Our CEO sent an email earlier today asking people to work from home where possible. I've been expecting this since a lot of other companies around us have started this last week. So, I expect that I'll turn up at our new offices tomorrow morning to do three things:
1. Collect my new entry badge/swipe card,
2. Hold a staff meeting to discuss work from home requirements;
3. Bugger off home.

So, I foresee being at home for the foreseeable future and catching up on A LOT of audiobooks.
Hooray -- good for both of you!
Lillelara 2 years ago
It´s so good for you that you are allowed to work from home :). Stay safe everyone.
BrokenTune 2 years ago
Most people won't be able to do this. My team is very lucky this way. But if social distancing works in slowing down the spread, then that is the least we can do.

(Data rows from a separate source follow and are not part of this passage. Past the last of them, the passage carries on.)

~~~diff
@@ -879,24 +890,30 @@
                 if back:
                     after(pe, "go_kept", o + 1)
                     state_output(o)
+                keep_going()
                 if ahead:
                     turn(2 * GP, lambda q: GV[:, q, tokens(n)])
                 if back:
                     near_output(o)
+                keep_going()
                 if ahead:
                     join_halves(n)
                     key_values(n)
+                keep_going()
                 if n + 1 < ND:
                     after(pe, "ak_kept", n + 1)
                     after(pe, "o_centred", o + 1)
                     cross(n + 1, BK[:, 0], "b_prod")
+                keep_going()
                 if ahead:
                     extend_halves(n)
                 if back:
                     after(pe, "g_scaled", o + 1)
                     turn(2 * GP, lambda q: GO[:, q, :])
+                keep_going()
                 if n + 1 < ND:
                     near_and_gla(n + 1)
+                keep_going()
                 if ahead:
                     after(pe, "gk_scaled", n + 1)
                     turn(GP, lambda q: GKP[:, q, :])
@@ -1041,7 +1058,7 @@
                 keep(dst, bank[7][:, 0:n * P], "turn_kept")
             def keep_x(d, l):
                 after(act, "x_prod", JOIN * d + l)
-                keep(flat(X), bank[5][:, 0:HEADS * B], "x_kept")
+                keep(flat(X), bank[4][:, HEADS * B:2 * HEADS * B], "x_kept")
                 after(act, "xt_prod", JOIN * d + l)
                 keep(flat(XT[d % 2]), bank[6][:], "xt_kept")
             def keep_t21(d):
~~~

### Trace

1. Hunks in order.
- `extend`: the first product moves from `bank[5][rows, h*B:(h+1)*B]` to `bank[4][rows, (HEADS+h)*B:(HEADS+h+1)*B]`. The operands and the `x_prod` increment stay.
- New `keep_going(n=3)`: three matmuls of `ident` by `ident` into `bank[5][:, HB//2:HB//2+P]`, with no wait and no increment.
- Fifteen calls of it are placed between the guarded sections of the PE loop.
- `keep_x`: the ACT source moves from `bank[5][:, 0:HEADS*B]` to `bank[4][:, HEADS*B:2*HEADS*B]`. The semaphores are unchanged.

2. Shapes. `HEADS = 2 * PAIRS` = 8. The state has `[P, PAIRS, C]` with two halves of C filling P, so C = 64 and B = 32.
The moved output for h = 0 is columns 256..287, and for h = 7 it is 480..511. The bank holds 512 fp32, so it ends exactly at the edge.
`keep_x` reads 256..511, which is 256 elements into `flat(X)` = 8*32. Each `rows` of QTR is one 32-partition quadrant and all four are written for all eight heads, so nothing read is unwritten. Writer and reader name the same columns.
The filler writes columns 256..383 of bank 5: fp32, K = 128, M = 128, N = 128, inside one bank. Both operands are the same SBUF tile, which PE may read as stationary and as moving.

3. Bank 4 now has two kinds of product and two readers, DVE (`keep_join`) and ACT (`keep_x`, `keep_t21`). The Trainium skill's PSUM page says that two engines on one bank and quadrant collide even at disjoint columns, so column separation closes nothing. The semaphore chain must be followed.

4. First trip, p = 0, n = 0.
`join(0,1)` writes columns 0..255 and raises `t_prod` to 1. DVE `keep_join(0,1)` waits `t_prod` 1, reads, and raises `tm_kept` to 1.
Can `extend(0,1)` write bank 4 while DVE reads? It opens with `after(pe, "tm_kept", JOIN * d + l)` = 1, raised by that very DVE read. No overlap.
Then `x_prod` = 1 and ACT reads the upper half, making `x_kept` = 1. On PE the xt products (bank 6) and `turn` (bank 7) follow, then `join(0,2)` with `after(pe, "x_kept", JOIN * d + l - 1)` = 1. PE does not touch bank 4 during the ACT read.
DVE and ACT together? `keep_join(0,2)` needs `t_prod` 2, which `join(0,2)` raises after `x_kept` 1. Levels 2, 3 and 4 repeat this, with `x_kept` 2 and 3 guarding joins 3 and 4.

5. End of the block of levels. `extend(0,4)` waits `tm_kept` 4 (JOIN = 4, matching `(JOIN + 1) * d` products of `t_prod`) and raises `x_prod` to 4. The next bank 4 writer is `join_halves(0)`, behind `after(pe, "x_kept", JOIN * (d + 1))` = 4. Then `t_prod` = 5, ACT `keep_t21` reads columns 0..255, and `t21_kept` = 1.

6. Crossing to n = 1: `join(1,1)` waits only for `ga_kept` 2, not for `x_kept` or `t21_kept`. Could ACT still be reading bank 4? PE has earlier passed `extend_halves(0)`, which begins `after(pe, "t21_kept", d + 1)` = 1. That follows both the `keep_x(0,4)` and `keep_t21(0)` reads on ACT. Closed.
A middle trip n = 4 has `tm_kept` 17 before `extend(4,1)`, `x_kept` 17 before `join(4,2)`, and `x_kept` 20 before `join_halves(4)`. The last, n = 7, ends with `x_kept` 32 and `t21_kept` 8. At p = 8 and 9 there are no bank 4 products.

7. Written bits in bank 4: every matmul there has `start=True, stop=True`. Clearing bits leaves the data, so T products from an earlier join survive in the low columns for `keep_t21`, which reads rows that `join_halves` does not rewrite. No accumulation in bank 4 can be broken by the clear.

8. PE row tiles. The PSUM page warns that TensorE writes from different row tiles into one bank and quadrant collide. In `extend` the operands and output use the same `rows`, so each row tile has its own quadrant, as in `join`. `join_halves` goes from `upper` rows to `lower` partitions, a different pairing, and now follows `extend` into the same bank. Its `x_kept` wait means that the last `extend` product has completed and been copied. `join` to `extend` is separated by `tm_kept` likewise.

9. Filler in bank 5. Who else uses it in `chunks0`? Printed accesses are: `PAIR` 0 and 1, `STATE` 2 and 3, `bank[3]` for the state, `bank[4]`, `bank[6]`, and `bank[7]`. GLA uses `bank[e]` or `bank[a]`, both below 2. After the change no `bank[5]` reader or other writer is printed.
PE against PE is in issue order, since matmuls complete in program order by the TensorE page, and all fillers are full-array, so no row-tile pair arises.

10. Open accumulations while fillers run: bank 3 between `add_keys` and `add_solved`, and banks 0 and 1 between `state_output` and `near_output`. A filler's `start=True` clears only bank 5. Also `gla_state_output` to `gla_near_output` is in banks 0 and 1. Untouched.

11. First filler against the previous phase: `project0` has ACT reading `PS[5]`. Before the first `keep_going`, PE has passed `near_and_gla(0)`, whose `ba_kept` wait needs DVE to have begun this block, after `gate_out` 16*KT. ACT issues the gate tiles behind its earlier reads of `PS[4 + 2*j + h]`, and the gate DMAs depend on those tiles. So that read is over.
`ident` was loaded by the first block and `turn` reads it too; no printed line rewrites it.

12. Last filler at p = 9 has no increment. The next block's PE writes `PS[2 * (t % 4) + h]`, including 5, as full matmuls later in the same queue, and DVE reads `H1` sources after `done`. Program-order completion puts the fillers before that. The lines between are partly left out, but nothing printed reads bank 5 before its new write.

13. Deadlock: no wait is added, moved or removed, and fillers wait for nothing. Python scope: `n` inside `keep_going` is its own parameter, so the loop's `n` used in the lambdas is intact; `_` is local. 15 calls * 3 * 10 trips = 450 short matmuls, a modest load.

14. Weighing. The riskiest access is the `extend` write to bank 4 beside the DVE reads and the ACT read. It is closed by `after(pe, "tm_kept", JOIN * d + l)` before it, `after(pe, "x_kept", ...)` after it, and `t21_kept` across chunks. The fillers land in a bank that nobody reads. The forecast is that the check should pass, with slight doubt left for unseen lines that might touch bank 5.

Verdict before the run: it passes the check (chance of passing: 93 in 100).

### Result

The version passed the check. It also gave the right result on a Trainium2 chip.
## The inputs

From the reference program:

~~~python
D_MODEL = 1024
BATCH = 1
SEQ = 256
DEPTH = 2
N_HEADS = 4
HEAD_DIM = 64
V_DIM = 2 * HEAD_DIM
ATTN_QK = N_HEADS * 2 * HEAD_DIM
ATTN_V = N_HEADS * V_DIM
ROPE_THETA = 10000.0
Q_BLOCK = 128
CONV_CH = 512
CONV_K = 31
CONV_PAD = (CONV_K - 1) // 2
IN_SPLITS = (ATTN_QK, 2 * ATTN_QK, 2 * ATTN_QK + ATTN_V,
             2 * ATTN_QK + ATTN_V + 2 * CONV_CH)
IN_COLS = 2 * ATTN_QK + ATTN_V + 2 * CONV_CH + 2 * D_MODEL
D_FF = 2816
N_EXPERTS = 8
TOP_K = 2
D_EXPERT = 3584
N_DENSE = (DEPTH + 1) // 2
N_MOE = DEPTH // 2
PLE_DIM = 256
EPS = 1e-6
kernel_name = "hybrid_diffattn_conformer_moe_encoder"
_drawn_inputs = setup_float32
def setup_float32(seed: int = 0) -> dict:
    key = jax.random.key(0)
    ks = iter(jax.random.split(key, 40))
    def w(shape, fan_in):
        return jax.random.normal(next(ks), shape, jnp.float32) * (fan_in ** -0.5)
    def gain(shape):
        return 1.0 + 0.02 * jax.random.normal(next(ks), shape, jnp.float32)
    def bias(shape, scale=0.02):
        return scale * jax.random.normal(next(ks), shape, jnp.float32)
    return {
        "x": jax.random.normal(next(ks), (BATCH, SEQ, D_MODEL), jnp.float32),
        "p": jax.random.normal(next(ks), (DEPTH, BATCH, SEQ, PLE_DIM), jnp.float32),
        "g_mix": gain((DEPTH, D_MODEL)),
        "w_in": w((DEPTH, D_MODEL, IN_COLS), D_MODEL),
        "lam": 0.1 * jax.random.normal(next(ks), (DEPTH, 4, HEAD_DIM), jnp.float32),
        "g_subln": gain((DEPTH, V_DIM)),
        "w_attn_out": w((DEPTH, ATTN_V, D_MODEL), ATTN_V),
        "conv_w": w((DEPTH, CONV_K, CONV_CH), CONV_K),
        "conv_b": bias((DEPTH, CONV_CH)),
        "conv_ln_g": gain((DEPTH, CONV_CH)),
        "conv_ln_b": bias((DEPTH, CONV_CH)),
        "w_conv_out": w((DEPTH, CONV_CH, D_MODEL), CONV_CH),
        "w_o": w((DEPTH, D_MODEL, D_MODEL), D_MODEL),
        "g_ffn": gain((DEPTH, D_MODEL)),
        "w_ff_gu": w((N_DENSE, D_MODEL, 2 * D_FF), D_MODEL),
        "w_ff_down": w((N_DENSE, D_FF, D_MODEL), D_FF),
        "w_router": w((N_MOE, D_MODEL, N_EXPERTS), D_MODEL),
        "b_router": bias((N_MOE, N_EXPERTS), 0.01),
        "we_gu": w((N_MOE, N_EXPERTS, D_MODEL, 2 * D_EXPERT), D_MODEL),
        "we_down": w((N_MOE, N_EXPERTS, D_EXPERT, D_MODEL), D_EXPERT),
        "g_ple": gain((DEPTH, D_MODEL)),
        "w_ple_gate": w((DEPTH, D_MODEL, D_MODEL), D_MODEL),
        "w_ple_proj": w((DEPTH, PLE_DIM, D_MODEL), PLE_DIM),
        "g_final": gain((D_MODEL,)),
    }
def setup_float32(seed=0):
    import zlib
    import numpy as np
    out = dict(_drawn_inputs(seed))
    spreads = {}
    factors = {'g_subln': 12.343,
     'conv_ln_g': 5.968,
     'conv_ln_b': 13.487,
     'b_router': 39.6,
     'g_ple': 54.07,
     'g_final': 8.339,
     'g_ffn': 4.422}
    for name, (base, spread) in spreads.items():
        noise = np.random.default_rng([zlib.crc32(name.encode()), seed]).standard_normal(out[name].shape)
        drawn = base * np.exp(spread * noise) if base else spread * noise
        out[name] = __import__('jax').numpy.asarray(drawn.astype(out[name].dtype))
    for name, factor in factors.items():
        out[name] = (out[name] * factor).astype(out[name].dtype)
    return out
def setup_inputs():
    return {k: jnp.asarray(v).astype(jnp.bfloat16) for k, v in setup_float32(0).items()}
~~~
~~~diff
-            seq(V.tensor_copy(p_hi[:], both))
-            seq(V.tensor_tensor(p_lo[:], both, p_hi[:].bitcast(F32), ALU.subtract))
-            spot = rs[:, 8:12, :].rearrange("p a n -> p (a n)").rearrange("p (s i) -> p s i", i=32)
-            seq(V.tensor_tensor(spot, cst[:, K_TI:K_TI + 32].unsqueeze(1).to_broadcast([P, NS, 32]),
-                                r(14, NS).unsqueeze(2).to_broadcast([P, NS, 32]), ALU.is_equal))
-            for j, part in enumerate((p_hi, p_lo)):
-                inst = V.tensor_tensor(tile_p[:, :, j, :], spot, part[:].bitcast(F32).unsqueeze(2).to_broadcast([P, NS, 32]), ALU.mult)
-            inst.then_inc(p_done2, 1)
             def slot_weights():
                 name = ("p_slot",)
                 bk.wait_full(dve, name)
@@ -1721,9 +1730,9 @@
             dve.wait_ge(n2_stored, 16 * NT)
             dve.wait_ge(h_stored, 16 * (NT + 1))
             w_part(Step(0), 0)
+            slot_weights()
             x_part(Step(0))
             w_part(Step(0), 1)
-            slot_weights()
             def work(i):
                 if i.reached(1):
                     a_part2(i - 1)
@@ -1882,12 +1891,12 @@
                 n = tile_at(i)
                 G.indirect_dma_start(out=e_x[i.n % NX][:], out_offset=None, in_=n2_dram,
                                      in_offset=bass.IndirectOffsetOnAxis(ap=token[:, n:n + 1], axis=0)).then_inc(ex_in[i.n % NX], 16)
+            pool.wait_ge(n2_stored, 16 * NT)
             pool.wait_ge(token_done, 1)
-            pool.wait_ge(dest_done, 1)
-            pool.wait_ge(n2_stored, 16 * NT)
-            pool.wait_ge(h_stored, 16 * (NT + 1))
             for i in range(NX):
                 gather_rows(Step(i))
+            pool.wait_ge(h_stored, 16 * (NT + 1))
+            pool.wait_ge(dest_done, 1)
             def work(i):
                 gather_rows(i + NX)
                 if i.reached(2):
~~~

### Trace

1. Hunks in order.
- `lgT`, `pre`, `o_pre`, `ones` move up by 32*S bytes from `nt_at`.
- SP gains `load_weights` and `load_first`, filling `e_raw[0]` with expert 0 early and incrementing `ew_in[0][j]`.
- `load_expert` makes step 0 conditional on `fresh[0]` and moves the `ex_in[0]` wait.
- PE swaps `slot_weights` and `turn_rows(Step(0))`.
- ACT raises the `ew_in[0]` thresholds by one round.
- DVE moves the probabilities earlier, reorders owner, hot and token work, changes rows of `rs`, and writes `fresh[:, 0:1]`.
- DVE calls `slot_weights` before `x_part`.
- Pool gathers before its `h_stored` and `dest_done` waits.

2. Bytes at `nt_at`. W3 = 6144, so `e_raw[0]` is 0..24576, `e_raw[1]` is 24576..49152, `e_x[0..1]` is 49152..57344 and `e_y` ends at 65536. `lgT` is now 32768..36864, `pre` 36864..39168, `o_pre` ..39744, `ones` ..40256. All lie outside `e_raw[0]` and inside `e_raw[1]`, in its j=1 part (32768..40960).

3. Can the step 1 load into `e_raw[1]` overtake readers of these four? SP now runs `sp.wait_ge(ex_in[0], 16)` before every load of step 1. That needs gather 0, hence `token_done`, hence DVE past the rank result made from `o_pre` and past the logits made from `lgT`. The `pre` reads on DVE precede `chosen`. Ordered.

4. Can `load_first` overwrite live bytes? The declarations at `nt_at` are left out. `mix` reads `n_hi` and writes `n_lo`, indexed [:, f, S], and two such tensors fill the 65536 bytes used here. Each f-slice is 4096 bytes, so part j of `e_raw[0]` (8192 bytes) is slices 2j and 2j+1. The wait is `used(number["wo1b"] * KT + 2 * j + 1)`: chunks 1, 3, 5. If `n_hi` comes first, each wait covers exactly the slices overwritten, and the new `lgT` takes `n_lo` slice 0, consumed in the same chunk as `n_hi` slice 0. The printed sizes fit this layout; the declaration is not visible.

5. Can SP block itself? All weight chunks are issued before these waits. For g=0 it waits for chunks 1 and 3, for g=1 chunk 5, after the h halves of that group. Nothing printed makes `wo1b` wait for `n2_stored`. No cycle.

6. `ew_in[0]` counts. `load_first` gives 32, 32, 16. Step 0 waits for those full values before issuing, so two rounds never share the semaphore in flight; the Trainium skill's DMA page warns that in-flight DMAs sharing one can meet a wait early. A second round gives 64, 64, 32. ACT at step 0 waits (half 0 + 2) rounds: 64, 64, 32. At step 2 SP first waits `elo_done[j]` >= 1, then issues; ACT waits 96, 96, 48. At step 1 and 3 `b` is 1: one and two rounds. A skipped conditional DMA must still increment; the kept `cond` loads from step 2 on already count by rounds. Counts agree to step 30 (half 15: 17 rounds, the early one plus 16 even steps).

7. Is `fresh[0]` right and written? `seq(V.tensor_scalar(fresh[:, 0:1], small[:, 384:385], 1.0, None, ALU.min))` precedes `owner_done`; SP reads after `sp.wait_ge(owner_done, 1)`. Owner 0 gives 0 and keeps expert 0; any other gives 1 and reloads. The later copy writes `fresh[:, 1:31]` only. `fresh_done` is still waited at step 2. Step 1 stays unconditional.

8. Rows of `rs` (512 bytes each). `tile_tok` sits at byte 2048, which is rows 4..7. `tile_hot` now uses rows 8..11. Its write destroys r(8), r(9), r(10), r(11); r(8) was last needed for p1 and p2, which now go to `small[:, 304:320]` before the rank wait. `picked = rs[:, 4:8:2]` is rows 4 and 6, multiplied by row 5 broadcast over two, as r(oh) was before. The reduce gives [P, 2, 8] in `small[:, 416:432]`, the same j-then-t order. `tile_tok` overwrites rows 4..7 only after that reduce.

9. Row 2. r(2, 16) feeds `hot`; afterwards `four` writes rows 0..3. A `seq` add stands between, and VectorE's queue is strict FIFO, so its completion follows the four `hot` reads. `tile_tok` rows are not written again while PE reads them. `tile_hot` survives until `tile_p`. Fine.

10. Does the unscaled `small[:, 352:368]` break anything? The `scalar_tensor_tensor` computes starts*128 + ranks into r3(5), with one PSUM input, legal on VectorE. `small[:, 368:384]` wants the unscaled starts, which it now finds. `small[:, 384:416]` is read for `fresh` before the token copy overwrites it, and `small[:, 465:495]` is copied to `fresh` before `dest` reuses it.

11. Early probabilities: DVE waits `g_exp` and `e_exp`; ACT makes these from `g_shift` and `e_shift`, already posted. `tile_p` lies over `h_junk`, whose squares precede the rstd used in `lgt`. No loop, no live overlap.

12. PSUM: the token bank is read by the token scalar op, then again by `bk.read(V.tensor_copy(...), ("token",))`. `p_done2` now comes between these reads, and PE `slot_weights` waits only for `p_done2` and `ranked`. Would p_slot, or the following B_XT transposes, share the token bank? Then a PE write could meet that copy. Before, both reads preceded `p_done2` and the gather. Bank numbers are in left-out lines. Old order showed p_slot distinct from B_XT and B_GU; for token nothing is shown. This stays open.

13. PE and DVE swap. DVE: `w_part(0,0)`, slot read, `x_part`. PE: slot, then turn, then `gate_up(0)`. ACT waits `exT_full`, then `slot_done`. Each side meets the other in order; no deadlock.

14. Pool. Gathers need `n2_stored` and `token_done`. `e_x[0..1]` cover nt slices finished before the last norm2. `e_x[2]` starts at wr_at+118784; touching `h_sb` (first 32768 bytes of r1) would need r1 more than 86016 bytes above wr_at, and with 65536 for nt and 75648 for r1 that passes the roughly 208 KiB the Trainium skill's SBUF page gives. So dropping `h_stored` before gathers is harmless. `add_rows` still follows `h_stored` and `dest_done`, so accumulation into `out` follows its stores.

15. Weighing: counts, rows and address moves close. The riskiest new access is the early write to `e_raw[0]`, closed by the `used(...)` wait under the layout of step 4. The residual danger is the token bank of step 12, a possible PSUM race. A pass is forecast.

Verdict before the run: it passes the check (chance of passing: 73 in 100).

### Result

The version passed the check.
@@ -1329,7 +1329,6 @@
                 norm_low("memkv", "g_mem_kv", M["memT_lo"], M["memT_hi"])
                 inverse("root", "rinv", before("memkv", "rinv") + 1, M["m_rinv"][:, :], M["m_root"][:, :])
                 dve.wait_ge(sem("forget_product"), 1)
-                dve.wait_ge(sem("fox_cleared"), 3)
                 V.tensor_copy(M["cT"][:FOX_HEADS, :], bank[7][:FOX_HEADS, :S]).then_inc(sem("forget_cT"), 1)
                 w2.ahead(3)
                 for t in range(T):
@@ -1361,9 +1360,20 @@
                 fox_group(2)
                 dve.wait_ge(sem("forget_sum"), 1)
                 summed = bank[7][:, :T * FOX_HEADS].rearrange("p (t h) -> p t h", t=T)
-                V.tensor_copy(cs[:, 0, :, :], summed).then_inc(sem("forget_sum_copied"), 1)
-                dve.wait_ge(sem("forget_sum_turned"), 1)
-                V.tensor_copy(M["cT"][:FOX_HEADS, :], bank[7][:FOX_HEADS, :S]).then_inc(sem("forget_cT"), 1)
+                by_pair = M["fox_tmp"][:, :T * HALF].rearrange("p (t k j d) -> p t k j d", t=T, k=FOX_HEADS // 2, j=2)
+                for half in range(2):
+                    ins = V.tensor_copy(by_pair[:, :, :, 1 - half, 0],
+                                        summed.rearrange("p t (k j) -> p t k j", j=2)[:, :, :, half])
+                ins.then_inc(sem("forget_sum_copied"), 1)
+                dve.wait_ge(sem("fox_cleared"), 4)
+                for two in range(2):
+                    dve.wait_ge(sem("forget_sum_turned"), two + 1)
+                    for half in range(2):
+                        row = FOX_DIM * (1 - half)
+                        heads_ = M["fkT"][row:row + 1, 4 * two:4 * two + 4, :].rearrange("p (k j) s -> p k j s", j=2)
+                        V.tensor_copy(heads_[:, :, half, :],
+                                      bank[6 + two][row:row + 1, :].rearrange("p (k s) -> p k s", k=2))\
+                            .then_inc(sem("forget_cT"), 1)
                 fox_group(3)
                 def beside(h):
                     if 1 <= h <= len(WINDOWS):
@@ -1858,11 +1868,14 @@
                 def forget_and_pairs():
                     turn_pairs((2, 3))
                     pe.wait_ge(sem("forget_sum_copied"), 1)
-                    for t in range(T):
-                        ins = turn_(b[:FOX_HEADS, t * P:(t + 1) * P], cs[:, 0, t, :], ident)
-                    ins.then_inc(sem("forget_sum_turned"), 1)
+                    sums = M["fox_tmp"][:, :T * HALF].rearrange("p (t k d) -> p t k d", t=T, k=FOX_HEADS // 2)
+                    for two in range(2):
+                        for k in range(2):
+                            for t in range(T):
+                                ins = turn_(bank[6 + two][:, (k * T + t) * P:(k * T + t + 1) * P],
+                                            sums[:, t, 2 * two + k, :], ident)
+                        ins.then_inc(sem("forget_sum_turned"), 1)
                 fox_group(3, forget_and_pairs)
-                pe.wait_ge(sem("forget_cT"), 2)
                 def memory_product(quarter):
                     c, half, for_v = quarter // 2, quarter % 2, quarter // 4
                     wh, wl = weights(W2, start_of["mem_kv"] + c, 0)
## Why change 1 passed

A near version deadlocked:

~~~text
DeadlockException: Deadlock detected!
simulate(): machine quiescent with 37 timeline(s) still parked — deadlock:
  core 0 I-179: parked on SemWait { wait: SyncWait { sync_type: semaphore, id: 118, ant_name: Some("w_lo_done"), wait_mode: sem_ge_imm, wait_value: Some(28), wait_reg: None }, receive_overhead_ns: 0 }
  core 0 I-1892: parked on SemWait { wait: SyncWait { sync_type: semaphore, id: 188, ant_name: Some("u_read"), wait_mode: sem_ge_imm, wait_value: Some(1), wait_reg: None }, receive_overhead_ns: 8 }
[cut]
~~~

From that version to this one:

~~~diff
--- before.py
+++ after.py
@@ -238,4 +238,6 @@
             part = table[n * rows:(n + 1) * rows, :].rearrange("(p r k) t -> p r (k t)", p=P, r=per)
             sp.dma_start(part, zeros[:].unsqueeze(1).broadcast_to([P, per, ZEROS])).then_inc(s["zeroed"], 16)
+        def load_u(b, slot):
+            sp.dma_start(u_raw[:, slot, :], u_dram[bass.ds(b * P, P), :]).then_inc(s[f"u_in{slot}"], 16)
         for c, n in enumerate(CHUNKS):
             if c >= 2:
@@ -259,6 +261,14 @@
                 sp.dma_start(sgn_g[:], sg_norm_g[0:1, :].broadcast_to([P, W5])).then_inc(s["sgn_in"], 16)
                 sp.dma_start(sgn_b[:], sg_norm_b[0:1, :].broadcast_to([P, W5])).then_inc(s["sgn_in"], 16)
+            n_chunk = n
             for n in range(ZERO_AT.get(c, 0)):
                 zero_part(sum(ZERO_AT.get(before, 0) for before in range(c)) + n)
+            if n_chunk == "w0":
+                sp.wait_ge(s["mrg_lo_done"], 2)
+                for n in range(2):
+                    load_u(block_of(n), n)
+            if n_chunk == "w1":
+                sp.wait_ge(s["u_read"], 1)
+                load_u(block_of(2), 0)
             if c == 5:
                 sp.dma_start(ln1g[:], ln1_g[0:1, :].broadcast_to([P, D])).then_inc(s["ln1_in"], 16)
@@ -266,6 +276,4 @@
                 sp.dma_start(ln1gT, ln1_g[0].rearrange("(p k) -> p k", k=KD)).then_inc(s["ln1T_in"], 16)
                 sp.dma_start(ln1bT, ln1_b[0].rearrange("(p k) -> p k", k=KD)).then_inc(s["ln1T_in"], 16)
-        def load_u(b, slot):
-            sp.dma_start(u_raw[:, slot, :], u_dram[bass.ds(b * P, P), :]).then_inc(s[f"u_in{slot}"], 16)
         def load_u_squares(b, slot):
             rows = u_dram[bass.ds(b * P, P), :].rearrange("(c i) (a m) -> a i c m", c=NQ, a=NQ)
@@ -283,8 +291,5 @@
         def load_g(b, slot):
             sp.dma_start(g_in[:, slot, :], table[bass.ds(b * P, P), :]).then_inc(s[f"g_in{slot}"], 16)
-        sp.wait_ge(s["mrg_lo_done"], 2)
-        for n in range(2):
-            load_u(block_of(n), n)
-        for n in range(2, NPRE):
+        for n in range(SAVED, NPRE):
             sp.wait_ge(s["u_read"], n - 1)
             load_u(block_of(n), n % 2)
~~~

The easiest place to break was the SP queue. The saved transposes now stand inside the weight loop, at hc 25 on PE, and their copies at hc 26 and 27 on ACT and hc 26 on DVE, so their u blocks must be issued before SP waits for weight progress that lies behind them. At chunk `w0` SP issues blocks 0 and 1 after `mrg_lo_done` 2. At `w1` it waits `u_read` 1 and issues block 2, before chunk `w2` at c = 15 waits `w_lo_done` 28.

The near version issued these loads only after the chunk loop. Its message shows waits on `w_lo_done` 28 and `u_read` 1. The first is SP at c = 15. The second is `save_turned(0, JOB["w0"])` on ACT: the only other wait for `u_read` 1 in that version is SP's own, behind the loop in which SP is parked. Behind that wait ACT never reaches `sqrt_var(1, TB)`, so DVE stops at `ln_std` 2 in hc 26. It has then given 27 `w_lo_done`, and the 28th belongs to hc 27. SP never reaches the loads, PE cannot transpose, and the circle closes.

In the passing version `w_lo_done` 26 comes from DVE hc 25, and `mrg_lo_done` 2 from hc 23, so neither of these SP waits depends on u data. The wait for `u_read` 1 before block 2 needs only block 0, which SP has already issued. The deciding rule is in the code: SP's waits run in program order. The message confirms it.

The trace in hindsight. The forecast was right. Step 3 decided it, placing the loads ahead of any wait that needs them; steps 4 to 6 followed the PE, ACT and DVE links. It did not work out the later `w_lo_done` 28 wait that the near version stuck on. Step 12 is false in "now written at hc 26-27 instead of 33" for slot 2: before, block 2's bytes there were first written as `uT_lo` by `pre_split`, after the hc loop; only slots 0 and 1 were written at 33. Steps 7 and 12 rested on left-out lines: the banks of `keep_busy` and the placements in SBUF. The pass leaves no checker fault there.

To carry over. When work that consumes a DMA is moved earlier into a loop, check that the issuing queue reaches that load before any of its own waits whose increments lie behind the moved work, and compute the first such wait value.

One of the two (?) confirmed cases in my town worked only about 10 meters away from the husband of the person in the office next to me. It somehow brings it home how connected we all are.
The time I saw Julius Caesar performed, I was in the courtyard of Conwy Castle, North Wales.
BrokenTune 2 years ago
Oh, that sounds like a great setting!
I wish I'd had more to cushion me from the cobbles, though - no chairs!
BrokenTune 2 years ago
Ouch. Yeah, that sort of thing defo needs cushioning.
All I had was a foam camping mattress...
BrokenTune 2 years ago
:(
It did spoil my enjoyment a bit, unfortunately.